Es gibt diese Geschichten, welche über die Anfänge erzählen, – glückliche, hoffnungsvolle… Die gemeinsamen Sorgen und Ängste liegen weit vorne – in der Zukunft… Nur das gemeinsame Streben nach Einzigartigkeit zählt… Die Jahrtausende alte Mythologie der Liebe trommelt ihre Leibeigenen zusammen, um den Triumph der Leidenschaft aufs Neu zu besingen… Obwohl mittlerweile immer weniger von Romantik und lebenslanger Perfektion auf der grossen Leinwand erzählt wird, entstehen vereinzelt Filme, die die alten Ideale auferstehen lassen und den Glauben an die außergewöhnlichen Wege der Liebe beleben.

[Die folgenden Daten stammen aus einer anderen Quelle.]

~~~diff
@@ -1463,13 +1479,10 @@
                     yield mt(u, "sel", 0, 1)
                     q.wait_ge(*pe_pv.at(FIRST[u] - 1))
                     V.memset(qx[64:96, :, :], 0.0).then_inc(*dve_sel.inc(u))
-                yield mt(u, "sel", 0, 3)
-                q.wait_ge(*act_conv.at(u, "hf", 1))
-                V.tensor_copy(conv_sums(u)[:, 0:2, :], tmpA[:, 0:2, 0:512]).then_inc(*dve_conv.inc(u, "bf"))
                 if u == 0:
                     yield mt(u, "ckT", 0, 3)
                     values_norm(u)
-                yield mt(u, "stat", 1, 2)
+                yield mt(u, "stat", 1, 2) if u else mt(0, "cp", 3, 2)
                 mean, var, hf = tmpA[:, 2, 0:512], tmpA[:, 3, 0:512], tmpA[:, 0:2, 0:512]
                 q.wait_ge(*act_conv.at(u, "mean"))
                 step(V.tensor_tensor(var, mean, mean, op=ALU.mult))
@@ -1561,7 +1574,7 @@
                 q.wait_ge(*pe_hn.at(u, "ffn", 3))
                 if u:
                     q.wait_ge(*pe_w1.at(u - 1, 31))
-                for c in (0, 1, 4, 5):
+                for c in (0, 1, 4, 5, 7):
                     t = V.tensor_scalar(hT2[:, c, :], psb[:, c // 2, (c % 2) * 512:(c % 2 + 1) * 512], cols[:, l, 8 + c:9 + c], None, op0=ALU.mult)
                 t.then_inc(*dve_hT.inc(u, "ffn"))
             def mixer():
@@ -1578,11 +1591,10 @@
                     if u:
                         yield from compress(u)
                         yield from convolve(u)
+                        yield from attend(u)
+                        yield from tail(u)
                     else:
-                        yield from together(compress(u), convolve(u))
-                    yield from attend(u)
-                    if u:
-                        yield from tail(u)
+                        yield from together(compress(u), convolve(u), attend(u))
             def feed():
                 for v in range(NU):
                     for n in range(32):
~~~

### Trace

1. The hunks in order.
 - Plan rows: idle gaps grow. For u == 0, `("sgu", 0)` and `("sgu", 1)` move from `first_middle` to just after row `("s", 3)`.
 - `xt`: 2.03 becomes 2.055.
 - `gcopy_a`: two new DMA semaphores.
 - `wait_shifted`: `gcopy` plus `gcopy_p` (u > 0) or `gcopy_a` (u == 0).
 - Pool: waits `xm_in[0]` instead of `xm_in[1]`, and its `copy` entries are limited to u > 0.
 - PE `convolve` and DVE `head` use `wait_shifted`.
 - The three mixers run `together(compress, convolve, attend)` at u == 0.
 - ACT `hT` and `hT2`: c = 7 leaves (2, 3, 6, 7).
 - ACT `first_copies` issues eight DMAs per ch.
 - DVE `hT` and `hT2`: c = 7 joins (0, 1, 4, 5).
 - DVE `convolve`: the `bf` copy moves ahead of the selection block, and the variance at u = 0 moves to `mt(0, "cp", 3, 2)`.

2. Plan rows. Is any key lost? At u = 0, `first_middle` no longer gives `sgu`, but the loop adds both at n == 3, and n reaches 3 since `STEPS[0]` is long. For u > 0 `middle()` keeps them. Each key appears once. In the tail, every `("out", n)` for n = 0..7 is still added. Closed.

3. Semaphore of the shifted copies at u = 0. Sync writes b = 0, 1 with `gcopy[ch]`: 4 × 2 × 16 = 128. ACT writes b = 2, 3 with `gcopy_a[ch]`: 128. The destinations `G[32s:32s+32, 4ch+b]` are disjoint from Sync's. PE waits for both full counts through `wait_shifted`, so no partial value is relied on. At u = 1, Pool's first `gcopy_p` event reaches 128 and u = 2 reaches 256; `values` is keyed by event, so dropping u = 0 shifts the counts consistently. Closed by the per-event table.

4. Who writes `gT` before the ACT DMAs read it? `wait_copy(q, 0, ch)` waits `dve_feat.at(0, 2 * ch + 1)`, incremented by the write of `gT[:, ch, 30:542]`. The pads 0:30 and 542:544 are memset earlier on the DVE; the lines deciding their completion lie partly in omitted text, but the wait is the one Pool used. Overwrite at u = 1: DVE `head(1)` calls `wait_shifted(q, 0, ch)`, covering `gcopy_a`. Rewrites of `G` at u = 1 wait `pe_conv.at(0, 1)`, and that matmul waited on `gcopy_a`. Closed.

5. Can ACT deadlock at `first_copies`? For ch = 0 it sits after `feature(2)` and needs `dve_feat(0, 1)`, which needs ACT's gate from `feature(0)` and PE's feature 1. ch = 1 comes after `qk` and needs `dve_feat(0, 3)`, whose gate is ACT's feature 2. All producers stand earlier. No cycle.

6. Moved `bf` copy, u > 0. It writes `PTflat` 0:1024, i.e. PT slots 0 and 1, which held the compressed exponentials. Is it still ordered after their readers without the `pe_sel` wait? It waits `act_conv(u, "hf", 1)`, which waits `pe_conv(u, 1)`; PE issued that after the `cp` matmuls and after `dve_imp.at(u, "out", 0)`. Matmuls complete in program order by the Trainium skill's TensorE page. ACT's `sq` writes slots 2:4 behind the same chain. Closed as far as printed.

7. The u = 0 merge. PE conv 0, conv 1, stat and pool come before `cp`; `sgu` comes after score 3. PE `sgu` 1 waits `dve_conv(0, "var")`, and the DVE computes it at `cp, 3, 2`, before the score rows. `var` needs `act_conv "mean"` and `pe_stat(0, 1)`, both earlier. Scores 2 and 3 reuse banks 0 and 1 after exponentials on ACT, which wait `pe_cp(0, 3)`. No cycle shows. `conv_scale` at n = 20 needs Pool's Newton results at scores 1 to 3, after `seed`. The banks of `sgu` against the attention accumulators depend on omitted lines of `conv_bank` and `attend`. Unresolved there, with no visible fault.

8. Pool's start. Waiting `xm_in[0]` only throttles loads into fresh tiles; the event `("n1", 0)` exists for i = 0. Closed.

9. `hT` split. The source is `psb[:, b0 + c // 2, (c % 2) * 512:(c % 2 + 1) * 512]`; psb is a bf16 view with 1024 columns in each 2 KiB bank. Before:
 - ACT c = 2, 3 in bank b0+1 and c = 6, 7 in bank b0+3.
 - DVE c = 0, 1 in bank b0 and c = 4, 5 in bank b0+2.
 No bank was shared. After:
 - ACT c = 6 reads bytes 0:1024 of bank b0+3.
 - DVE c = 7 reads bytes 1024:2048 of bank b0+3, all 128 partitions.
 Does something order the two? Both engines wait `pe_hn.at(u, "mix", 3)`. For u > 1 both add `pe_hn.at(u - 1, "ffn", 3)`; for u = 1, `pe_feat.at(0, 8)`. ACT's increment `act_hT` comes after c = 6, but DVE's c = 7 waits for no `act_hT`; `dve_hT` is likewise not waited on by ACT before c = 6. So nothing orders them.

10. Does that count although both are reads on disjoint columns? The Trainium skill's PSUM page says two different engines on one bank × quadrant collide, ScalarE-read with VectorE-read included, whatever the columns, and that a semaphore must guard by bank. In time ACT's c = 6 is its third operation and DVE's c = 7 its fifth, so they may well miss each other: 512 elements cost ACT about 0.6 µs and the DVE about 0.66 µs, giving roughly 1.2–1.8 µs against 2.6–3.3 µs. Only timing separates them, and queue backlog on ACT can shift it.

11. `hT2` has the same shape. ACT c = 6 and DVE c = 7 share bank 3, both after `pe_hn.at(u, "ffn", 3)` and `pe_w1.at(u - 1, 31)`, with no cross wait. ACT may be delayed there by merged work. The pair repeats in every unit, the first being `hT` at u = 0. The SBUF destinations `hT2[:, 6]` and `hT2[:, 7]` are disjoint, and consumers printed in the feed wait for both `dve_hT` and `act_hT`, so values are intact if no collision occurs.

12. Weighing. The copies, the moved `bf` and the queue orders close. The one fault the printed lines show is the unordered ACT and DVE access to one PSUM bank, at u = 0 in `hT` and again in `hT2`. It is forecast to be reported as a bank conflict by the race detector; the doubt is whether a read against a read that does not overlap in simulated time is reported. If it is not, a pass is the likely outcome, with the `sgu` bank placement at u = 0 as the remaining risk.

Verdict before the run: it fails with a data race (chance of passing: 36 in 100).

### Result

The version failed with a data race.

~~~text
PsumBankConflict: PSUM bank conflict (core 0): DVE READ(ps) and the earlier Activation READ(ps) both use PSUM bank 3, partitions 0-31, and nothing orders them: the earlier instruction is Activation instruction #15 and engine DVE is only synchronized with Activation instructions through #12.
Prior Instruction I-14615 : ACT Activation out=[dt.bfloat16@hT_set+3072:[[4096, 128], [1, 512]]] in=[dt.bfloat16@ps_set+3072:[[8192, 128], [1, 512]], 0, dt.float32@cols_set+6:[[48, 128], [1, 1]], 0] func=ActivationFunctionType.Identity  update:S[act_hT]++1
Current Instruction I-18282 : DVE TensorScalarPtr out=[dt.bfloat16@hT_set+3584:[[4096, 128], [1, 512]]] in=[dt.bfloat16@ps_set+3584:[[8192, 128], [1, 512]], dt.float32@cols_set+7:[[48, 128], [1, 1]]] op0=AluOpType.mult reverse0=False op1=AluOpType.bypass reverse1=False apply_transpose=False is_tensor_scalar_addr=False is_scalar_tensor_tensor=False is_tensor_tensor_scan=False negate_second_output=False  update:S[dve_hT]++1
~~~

Eine erfrischende Möglichkeit, solche Geschichten anderes aufzutischen, wäre sie in eine zeitrelevante Hülle zu verpacken: mal glaubwürdiger, physikalisch nachvollziehbarer („Interstellar“), oft völlig unergründlich,  mystisch („The Curious Case of Benjamin Button“ oder „The Age of Adaline“). In diesen Filmen spielt die Zeit die eigentliche Hautrolle, da sie oft verrückt spielt und den Menschen ihre natürlichen oder von jemandem zugewiesenen Lebensräume entzieht. Meistens sind solche Gebilde mit einer Tragik und Melancholie überzogen, die immer seltener im Kino anzutreffen sind. Deshalb berühren sie uns auf eine eigentümlich nostalgische Art und Weise.

Nach einem Unfall hört Adaline Bowman (Blake Lively – „Gossip Girl“) zu altern auf und bleibt seit 1933 29 Jahre alt. Damit das Geheimnis ihrer ewigen Jugend nicht auffliegt, ändert sie alle zehn Jahre ihre Identität und ihren Wohnort. Was wie ein Traum klingt, bedeutet für die Frau ein einsames und zurückgezogenes Leben. Nur ihre inzwischen ergraute Tochter kennt ihr Geheimnis. Das ereignisreiche Leben von Adaline ist von Anfängen, von Verliebtheiten, die in keiner Liebe ausreifen und mit einer Flucht enden, geprägt. Für die Frau, die nicht älter wird, gibt es keine Zukunftsaussichten . Wieso eigentlich nicht?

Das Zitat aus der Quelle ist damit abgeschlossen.